Saturday, August 18, 2012

The Day Before the Concert 8-18

Today is also Kathy's twins birthday!  Alicia and Samantha are now 6!!!!!!  What a lovely age!  They are such cuties.  Next week is their birthday party with their friends.  This will be the first for them.  I expect they will have a great time.

I am rather lightheaded today but I don't understand why.  It is just one of those type days, I suppose.  I am not sure what is going on but hey, the head isn't so sore today so that is good.  I had a headache when I woke up but now it is almost gone.  This is a first for me, I think.  I am hoping that by tomorrow  the dizziness will be gone.

I waiting for the programs for the concert tomorrow to finish printing.  Natalie drew the picture. She did a very good job as usual.  She is a good artist.  Natalie, Hannah, and Lydia will be taking art together next school year with my friend, Star.  I am excited about them taking art classes.  They are all ready good artists so they can only improve.  Natalie and Hannah want to be animators and Lydia wants to be a Fashion Designer.  Lydia is really good at sewing.  She has several sewing books that she is using for projects.  All 3 are also really good at piano too.  They are among my more advanced students.  The only student more advanced then those 3 is Bob.  He won't be in the concert tomorrow because they have tickets for a baseball game.  This will actually be the 3rd concert he has missed in a row.  He missed Christmas because of working, Spring because of tickets for some event, and now, Summer for the baseball game.  I think I will have to check his schedule before I plan the next concert.  Now, I have to burn the CD for the vocalists.  It makes it much easier for Bill (sound person) if all the songs are on one CD.

I am almost ready for the concert way earlier than the last concert.  It is surprising but a good surprise.  I don't mind these type of surprises though, they are good surprises.

I didn't have any lessons today, just shopping for the concert and the programs for the concert.  It should be a fun recital especially since there is BBQ right after.  I was going to get hamburgers, but I changed my mind and got hot dogs instead.  I do have veggie burgers for my vegetarians.  I am not sure who all is vegetarian, but I am prepared.  I know Rick is but I am not sure who else.
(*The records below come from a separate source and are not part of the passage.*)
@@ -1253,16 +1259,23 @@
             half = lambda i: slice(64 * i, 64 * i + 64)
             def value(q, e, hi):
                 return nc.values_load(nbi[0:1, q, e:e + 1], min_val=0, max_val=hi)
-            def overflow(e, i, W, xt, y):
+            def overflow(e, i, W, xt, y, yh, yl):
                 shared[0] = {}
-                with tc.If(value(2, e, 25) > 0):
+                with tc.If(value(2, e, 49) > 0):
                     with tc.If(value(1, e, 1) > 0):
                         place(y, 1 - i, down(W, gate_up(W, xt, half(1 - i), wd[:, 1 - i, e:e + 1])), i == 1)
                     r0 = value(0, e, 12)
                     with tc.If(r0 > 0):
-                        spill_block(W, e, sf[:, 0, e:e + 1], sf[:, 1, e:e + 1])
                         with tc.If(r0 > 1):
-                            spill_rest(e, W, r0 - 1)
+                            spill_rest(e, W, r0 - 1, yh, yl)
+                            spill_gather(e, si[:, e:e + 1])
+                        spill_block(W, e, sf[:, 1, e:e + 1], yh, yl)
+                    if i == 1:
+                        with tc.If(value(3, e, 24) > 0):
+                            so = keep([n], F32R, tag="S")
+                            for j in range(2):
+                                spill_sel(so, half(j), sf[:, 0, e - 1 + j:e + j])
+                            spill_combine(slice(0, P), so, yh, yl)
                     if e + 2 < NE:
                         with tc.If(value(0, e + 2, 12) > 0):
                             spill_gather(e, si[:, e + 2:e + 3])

I was reading one of the blogs I normally read and it was about Fibro awareness.  It still amazes me that people don't believe it is real or that we aren't really sick.  Since the release of Lyrica and some of the other new medicines, the awareness of Fibro has also gone up and so has the acceptance of Fibro.  I have been rather lucky as my family has always supported me and never questioned me of whether or not I am really sick or not.  Mom was the best though and Andrew (the little bro) too.  Mom went with me a lot when we were going to doctor after doctor trying to find out what is wrong with me.  She went with me when I went to the Cleveland Clinic when we thought I still had the vasculitis.  It was there that I was diagnosed with Fibromyalgia.  Of course, the doctor I have now has known all about Fibro for years before I was diagnosed and I could have had some relief much sooner but I stopped complaining to doctors about the pain and fatigue.  I am glad that unlike others, I have had a doctor to work with since day one of the diagnose.  I also am different in the way, I actually like that I don't look sick because I don't want pity.  People only know something is wrong because I use a scooter or a wheelchair for long distances or for when I have to stand for a very long time.  Other than that, only my friends and family know the extent of my illnesses.  I do wish everyone with these invisible illnesses had the support that I have.  Not all of my family is supportive though, just like so many.  One particular person cannot handle how sick I can get.  He doesn't understand the nature of the illnesses or the fatigue and just says I sleep too much.  He doesn't like that at all.  I have just gotten to the point that what other people think (the negative and naysayers type people) doesn't bother me.  i don't really care. The people who are important to me believe me and support me.  I just ignore those who don't, most of the time.  Yes, I do have days where it does bother me but today isn't one of them.